Rabu 20 Jul 2011 14:46 WIB

Dana Transfer Daerah Banyak Dikorupsi

Rep: C13/ Red: Johar Arif
Koruptor, ilustrasi
Koruptor, ilustrasi

REPUBLIKA.CO.ID, JAKARTA — Anggota Dewan Perwakilan Daerah (DPD) dari DKI Jakarta AM Fatwa, mensinyalir dana transfer daerah rawan dikorupsi. Fatwa menjelaskan, nilai dana transfer daerah berdasarkan Undang-Undang (UU) APBN 2011 mencapai Rp 334,322 triliun. Perinciannya, dana bagi hasil (DBH) Rp 83,558 triliun, dana alokasi umum (DAU) Rp 225,532 triliun, dan dana alokasi khusus (DAK) 25,232 triliun.

Dana transfer daerah adalah dana perimbangan yang diatur dalam UU Nomor 33 Tahun 2004 tentang Perimbangan Keuangan antara pemerintah pusat dan daerah. Kucuran transfer itu meliputi, DBH, DAU, dan DAK. Menurut Fatwa, banyak terjadi pejabat di pusat dan daerah, yang melakukan kebijakan pengeluaran dana APBN/APBD yang tidak sesuai ketentuan UU.

Meski pejabat tersebut tidak memperoleh keuntungan, kata dia, namun ada pihak lain yang diuntungkan. “Misal, pengadaan barang dan jasa di atas Rp 200 juta tanpa tender. Ini uang mengalir ke pribadi pejabat,” ujar Fatwa dalam diskusi Pengawasan Transfer dan Alokasi Anggaran dari Pusat ke Daerah di gedung DPD, Rabu (20/7).

Hadir pemateri lain, anggota Komisi II DPR Agus Purnomo, mantan menteri keuangan Fuad Bawazier, dan Kepala Divisi Monitoring Pelayanan Publik ICW Ade Irawan. Fatwa menyebut, banyak calo-calo anggaran untuk mengatur besaran DBH dan DAU untuk daerah tertentu.

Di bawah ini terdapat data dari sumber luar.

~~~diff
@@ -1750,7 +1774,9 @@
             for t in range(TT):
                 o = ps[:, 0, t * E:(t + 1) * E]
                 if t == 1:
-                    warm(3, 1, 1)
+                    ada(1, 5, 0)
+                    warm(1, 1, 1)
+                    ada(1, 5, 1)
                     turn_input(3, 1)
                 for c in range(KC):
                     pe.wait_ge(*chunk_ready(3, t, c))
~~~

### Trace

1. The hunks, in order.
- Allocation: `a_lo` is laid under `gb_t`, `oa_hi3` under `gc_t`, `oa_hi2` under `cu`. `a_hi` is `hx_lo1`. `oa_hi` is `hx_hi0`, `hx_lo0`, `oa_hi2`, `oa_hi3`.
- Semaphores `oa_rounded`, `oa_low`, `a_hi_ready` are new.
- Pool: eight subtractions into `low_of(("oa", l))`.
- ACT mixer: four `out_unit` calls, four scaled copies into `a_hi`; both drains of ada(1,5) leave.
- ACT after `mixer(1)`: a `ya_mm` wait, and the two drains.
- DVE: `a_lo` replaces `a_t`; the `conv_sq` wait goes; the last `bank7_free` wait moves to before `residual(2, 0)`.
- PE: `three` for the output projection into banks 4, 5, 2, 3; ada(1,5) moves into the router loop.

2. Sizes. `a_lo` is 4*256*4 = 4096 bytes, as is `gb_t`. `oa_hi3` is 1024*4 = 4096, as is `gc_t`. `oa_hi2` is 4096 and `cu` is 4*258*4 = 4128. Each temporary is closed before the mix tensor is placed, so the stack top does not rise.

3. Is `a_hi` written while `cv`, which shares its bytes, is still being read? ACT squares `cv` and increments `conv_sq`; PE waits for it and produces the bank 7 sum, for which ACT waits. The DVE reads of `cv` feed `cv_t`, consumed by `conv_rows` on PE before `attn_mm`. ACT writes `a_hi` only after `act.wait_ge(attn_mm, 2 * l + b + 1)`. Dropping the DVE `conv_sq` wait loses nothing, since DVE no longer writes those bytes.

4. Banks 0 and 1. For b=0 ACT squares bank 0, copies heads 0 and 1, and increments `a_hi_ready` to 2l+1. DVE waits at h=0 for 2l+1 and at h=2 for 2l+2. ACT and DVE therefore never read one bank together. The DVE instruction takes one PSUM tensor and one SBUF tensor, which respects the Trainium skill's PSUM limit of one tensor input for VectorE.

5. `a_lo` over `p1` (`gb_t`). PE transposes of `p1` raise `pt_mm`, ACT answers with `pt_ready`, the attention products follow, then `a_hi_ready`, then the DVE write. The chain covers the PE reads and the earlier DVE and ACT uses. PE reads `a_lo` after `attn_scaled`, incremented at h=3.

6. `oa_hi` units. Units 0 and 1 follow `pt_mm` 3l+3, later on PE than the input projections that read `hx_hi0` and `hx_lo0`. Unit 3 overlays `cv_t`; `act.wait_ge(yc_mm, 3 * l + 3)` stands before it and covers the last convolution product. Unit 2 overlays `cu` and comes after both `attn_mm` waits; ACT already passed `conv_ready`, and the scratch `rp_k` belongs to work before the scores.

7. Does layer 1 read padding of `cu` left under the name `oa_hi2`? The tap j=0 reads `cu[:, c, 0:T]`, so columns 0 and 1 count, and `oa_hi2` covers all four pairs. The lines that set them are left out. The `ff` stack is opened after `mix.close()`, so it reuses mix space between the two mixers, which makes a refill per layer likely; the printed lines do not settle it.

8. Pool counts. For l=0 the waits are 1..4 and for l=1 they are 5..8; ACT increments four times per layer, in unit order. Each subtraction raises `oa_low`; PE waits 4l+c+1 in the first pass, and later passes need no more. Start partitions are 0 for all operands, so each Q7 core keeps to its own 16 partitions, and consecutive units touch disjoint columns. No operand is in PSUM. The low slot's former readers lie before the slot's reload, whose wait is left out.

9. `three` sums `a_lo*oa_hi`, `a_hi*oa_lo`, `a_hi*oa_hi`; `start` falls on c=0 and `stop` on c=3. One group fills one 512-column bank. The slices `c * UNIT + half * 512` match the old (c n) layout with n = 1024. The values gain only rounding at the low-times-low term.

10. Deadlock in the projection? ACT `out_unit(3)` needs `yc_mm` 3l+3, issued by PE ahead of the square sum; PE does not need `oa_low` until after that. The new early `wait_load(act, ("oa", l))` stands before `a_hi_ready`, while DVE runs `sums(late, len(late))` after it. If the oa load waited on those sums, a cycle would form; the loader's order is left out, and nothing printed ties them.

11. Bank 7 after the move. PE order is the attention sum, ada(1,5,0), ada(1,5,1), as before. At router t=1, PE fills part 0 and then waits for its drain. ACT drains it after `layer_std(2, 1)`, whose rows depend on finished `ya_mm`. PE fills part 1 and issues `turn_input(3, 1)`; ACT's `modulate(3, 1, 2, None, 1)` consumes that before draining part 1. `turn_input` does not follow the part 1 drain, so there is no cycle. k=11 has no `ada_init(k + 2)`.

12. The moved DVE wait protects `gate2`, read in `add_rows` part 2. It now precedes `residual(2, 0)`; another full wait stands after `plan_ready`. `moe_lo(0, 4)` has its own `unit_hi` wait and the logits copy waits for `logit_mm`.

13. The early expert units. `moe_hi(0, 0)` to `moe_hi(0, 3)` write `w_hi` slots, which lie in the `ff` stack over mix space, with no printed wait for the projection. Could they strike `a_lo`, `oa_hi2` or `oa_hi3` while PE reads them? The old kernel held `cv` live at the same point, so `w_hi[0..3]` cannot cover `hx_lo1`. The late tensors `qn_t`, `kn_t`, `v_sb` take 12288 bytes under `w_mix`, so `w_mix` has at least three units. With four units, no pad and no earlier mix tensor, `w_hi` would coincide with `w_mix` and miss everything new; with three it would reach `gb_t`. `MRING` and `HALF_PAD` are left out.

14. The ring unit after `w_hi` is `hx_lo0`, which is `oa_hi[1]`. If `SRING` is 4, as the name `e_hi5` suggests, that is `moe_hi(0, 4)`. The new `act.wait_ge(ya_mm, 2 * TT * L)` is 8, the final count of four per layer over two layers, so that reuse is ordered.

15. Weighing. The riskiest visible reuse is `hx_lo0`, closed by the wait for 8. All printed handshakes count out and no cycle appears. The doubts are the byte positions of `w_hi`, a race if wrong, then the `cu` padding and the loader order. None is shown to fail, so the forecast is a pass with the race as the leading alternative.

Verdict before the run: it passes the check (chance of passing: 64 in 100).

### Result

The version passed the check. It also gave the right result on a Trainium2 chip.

Padahal, sambung dia, total besaran pembagian dana itu dihitung dengan formula tertentu. Apabila dikemudian hari dilakukan rekayasa dalam perhitungannya, Fatwa menilai berdampak pada penerimaan daerah lain. “Bagi hasil dan DAU daerah lain bisa turun, sebab daerah tertentu yang dimainkan digelembungkan,” terang mantan wakil ketua MPR tersebut.

Ade Irawan mengatakan, dana transfer daerah banyak yang habis dimakan koruptor yang memposisikan sebagai calo anggaran. Pola yang digunakan calo anggaran, kata Ade, semakin cantik sebab pintar mengelabui aturan. Namun, ia lebih menyalahkan pejabat pusat daripada daerah terkait terjadinya kebocoran dana transfer daerah itu.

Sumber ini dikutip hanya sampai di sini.